My group in building the project was all very indecisive on how to start the project and when which forced me to come out of my comfort zone and take on the role of being a leader. This small leadership role taught me that communication is a major factor in a successful groups, as well as the importance of being able to have control over the situation without being a controlling person because the line is very thin and can easily be crossed. Building this prosthetic arm defiantly taught me how to be resilient because my group failed many times before we succeed. The most difficult part was building a hand that had the right angles, right amount of grip and the right amount of force to grab the cup. Our group went through many different hand prototypes and multiple different materials to make our hand out of and in the end we ended up going with a cardboard base which straws to a grip.

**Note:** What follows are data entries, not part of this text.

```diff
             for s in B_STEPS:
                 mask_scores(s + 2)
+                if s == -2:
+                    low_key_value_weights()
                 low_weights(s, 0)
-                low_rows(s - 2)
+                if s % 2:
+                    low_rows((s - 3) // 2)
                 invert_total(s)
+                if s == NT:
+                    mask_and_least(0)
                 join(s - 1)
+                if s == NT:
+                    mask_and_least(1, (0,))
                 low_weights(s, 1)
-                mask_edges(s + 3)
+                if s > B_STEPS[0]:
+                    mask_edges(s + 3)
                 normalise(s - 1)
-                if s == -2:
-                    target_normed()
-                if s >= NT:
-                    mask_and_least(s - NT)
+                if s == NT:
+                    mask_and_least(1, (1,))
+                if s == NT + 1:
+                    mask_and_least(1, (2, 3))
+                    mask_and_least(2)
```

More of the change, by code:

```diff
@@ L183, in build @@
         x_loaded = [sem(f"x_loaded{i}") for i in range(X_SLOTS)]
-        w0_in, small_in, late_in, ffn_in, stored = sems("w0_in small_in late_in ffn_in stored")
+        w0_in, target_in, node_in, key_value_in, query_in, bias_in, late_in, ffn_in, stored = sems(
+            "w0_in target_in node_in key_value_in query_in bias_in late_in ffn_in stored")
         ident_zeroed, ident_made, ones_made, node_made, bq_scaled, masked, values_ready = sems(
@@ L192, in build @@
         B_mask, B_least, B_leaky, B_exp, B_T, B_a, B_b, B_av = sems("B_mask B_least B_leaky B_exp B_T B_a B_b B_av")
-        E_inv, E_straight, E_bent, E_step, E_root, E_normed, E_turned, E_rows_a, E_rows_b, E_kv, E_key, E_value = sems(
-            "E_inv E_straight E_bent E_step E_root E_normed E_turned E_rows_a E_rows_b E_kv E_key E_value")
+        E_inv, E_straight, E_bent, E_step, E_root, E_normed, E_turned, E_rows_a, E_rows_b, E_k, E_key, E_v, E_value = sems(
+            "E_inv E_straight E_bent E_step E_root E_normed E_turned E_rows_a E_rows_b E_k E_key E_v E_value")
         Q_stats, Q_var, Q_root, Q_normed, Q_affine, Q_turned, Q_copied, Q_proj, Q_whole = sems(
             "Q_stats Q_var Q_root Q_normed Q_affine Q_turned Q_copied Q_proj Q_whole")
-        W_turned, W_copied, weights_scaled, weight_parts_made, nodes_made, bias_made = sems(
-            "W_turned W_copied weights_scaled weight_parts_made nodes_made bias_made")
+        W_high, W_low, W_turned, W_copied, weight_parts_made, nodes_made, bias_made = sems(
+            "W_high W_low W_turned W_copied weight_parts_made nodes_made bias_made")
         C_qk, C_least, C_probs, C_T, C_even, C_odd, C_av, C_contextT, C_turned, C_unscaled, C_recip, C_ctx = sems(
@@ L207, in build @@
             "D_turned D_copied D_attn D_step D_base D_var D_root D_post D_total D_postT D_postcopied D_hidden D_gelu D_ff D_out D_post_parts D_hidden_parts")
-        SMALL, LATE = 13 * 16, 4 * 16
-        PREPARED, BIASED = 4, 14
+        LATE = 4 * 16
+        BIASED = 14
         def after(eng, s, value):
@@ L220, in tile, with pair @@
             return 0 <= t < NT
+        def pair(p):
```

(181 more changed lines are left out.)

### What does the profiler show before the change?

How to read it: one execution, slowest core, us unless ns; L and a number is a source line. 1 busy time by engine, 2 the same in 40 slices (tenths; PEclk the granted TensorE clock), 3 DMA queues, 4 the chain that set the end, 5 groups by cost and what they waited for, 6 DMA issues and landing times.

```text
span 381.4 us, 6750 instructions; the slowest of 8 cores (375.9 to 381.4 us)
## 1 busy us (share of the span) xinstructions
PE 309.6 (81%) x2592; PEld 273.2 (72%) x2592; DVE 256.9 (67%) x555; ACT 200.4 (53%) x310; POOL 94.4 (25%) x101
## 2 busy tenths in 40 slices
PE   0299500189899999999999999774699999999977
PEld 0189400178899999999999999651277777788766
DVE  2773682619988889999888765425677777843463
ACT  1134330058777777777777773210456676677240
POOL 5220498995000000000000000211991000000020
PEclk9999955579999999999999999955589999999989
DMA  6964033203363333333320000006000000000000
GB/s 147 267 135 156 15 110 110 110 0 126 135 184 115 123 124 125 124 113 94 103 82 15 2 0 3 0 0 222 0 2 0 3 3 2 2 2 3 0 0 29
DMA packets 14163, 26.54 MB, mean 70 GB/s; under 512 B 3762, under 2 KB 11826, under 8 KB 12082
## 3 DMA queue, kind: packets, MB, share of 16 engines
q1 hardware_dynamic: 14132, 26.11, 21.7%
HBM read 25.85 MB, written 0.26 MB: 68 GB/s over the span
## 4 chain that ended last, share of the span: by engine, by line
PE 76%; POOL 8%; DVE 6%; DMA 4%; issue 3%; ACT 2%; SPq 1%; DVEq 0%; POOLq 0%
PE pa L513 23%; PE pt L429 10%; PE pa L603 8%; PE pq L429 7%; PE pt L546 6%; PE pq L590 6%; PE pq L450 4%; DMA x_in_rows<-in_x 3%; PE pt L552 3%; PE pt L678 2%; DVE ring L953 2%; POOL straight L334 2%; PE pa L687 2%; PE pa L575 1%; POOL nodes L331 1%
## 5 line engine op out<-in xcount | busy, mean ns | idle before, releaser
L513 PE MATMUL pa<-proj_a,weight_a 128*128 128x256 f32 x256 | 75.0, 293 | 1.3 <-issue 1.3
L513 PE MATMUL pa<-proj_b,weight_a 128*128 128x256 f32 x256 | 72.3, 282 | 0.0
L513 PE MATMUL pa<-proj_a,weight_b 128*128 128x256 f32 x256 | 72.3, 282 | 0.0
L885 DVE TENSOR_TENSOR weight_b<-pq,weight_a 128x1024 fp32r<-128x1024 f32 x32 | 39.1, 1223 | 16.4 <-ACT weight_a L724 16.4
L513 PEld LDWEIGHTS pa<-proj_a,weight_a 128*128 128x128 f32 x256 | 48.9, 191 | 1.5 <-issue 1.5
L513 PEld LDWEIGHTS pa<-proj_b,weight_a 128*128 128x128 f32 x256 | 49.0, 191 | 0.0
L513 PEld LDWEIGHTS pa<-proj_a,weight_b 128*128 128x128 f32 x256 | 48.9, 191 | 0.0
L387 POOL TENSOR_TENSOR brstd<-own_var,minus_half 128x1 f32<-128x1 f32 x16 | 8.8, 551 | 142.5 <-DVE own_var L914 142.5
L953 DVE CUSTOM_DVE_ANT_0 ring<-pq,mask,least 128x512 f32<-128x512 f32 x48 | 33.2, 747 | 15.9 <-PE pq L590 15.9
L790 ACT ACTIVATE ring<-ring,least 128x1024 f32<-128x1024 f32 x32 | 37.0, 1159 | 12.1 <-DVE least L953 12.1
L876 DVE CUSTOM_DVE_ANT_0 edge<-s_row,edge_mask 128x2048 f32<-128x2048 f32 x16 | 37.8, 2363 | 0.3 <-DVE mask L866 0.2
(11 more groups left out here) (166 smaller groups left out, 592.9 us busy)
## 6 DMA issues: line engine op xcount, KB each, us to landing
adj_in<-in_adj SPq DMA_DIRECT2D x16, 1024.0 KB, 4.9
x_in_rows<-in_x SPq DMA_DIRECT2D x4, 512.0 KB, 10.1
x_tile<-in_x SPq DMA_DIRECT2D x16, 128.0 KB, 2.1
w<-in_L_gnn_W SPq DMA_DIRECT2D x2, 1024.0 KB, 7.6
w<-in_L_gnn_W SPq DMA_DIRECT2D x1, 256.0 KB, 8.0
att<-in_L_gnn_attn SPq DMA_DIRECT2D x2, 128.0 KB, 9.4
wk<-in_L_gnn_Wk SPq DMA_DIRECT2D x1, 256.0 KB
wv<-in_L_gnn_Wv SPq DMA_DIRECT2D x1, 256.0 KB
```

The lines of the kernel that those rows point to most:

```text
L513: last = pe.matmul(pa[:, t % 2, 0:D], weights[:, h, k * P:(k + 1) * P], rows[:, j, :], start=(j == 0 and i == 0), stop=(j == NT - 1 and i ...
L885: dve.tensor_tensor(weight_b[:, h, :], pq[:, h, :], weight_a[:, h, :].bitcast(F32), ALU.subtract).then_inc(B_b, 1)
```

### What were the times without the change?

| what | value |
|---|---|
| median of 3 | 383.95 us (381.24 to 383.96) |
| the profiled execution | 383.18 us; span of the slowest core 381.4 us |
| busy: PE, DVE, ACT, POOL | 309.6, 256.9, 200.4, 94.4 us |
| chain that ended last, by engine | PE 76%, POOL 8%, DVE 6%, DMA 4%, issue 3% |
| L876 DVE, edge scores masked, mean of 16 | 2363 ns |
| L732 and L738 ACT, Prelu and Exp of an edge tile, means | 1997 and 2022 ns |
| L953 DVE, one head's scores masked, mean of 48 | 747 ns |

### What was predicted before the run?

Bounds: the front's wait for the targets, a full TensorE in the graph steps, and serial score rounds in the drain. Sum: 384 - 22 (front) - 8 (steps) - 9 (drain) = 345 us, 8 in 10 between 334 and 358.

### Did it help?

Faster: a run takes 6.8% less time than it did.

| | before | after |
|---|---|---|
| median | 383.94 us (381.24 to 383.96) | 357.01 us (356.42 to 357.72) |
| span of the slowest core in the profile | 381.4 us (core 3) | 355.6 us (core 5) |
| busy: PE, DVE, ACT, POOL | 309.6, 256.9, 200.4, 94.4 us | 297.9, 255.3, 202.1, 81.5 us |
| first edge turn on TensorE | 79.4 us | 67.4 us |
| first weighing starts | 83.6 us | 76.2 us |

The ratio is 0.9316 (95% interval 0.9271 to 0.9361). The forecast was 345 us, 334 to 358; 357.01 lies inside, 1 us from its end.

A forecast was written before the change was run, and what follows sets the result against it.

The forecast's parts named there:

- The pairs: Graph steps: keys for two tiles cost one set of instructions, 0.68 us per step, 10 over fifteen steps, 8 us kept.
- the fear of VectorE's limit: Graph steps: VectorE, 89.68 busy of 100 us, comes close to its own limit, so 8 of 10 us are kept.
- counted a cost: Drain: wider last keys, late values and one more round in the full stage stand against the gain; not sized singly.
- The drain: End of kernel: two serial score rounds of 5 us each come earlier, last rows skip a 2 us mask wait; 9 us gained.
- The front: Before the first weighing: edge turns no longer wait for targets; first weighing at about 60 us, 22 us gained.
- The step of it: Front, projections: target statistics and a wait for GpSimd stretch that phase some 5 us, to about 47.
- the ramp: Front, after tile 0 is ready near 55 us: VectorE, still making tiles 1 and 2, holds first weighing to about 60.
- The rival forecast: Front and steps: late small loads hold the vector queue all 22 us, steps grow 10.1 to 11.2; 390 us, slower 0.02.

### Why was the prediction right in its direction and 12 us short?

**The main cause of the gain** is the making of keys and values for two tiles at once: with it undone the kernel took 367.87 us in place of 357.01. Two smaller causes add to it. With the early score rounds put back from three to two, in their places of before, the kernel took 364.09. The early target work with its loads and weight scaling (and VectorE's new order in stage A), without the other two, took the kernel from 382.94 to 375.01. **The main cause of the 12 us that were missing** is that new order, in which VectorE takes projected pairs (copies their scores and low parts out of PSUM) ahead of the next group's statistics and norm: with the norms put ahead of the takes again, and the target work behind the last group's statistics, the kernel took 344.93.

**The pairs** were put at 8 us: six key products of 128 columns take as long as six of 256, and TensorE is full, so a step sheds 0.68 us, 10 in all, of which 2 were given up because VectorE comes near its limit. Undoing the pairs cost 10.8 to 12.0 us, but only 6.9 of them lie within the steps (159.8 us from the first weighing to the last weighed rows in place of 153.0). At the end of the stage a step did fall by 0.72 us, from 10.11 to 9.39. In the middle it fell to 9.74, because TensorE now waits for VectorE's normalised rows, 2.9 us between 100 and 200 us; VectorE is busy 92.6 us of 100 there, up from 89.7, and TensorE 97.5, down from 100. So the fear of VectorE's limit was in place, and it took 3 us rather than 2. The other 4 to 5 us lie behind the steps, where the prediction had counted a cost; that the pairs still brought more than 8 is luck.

This project was extremely important to me because it taught me so much about the design process by actually experiencing it rather than just learning it but, it also taught me about the importance of being resilient even when you think a project just is not going to work. Building a prosthetic arm caused me to understand the difficulties that come with trying to build a prosthetic arm and the factors you have to consider when designing it like look, comfort and functionality.
This experience brought me way out of my comfort zone not only physically like learning to use power tools but also in a internal discomfort in the fact that I had to come out of my comfort zone and become a leader but also have to gain the mental strength to take on a project that was going to be extremely difficult to complete and was going to have many failed prototypes before creating a successful product. This experience set me apart for others by the fact that it gave me a hands on experience to the design world but also, gives me a background into the world of prosthesis and their importance.
Lauren Griffith is a first year microbiology student who plans on either graduate school or medical school after the completion of her undergraduate degree. Lauren became interested in STEM from a young age. Her mom was a nurse which sparked the interest of viruses and bacteria in her. As Lauren grew up she had many close friends who were diagnosed with cancer. She began to become extremely interested in what causes cancer and how cancer can be cured. Lauren would like to further her education in order to better understand cancer and how it can be treated. Outside of class Lauren is involved in Cru, which is a christian fellowship organization, MED LIFE, which is organization that helps low income people all over the world and a STEM Exploration and Engagement scholars program. Lauren wanted to be a STEM scholar because it provided her with group of people who were interest in similar things as her but she also wanted to help people her community. She wanted to become a STEM scholar as well because it would help her understand more topics outside of her specific major which would help enhance her total knowledge and help her make connections that help span over many different parts of STEM. She wanted to help inspire other people to think about a STEM career just like she had been inspired especially in the younger children since she had been interested in STEM since a young age she wanted to help spark that inspiration in other children.